##### DATA RECORDS #####

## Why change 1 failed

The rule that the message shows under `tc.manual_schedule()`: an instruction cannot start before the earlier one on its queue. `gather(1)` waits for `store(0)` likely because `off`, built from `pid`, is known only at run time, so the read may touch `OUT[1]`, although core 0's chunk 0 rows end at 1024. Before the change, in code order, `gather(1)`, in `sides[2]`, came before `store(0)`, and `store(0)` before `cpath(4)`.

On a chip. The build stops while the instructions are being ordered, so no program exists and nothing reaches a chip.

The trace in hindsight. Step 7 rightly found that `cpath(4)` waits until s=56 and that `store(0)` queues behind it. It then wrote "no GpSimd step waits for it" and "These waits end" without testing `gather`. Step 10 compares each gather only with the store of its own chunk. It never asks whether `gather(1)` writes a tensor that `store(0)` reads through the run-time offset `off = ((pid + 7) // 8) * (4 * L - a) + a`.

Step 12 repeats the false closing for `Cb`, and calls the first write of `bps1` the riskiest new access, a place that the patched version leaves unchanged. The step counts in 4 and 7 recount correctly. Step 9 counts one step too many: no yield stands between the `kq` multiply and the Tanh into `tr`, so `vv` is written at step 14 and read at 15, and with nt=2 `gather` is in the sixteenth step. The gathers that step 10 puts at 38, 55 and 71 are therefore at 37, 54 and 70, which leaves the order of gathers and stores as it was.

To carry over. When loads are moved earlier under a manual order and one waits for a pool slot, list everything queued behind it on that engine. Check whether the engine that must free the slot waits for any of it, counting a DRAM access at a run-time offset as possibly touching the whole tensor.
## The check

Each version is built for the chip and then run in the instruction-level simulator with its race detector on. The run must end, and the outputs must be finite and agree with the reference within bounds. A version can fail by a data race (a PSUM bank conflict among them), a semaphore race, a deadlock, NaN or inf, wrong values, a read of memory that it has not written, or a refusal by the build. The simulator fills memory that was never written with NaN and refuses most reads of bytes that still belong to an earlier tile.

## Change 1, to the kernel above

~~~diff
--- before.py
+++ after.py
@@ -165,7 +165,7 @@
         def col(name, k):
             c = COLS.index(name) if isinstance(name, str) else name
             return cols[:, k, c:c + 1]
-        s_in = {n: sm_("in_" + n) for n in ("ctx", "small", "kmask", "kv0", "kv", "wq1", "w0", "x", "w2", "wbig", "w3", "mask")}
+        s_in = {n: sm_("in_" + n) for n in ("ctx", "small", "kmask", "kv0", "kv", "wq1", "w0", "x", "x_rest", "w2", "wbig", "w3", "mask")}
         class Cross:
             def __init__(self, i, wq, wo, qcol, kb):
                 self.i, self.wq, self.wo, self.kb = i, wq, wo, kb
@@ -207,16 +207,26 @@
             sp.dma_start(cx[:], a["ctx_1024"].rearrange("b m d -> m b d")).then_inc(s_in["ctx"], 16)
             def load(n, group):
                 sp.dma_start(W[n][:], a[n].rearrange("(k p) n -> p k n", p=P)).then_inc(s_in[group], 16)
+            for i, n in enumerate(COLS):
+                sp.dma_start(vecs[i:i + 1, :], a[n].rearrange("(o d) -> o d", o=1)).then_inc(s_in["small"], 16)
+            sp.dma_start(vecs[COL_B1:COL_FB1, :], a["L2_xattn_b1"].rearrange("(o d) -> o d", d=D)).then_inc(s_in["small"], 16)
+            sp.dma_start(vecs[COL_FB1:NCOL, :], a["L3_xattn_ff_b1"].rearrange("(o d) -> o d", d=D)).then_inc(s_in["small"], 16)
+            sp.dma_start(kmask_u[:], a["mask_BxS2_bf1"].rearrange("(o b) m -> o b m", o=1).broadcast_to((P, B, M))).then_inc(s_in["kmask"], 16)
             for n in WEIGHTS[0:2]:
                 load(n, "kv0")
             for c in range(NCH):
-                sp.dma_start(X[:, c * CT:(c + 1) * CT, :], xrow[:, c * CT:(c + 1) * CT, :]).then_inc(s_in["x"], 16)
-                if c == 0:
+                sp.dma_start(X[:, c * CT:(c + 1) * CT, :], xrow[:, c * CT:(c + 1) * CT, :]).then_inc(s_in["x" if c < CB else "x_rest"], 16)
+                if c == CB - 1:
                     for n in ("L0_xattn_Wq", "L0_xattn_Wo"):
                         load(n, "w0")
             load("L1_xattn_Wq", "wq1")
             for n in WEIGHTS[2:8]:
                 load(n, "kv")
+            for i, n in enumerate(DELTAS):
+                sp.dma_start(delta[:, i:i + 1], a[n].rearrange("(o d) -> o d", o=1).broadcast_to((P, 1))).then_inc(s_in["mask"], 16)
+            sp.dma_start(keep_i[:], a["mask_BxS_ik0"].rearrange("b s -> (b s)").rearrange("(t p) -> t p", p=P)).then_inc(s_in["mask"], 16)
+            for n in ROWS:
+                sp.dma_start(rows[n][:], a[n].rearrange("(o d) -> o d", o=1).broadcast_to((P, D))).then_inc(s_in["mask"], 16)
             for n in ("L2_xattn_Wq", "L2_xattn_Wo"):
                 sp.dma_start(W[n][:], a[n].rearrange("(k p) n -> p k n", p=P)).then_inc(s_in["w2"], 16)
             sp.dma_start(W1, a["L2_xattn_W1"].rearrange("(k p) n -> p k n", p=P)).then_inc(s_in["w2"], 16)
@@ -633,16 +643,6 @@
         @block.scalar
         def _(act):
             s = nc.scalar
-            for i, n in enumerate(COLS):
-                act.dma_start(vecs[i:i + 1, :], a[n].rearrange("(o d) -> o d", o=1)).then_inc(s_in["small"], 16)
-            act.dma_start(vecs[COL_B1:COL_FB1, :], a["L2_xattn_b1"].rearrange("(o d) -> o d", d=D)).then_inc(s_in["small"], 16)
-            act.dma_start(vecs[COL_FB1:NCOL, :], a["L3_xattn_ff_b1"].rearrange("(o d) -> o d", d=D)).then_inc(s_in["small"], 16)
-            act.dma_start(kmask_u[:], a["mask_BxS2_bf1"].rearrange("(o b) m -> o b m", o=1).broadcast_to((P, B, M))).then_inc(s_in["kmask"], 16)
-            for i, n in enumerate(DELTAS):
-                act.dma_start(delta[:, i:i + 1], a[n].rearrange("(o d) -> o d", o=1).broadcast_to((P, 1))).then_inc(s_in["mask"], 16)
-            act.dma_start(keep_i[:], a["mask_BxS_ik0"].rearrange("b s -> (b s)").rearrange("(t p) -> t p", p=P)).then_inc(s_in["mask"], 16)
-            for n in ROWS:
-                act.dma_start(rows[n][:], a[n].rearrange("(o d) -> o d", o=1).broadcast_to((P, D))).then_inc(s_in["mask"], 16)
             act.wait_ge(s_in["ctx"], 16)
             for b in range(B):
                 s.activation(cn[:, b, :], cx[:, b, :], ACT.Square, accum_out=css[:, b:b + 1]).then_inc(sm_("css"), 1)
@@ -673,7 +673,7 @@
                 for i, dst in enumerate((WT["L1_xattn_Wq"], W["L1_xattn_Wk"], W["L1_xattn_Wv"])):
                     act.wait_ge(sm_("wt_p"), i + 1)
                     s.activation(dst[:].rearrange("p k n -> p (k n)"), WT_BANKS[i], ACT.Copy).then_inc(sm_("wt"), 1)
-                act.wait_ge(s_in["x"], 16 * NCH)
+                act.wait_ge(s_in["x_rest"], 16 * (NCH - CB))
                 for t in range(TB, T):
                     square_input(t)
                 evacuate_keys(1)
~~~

#####

## ACTION ITEM
Report all lines of the data above that include the string "kmask".

## TASK RESULT
-        s_in = {n: sm_("in_" + n) for n in ("ctx", "small", "kmask", "kv0", "kv", "wq1", "w0", "x", "w2", "wbig", "w3", "mask")}
+        s_in = {n: sm_("in_" + n) for n in ("ctx", "small", "kmask", "kv0", "kv", "wq1", "w0", "x", "x_rest", "w2", "wbig", "w3", "mask")}
+            sp.dma_start(kmask_u[:], a["mask_BxS2_bf1"].rearrange("(o b) m -> o b m", o=1).broadcast_to((P, B, M))).then_inc(s_in["kmask"], 16)
-            act.dma_start(kmask_u[:], a["mask_BxS2_bf1"].rearrange("(o b) m -> o b m", o=1).broadcast_to((P, B, M))).then_inc(s_in["kmask"], 16)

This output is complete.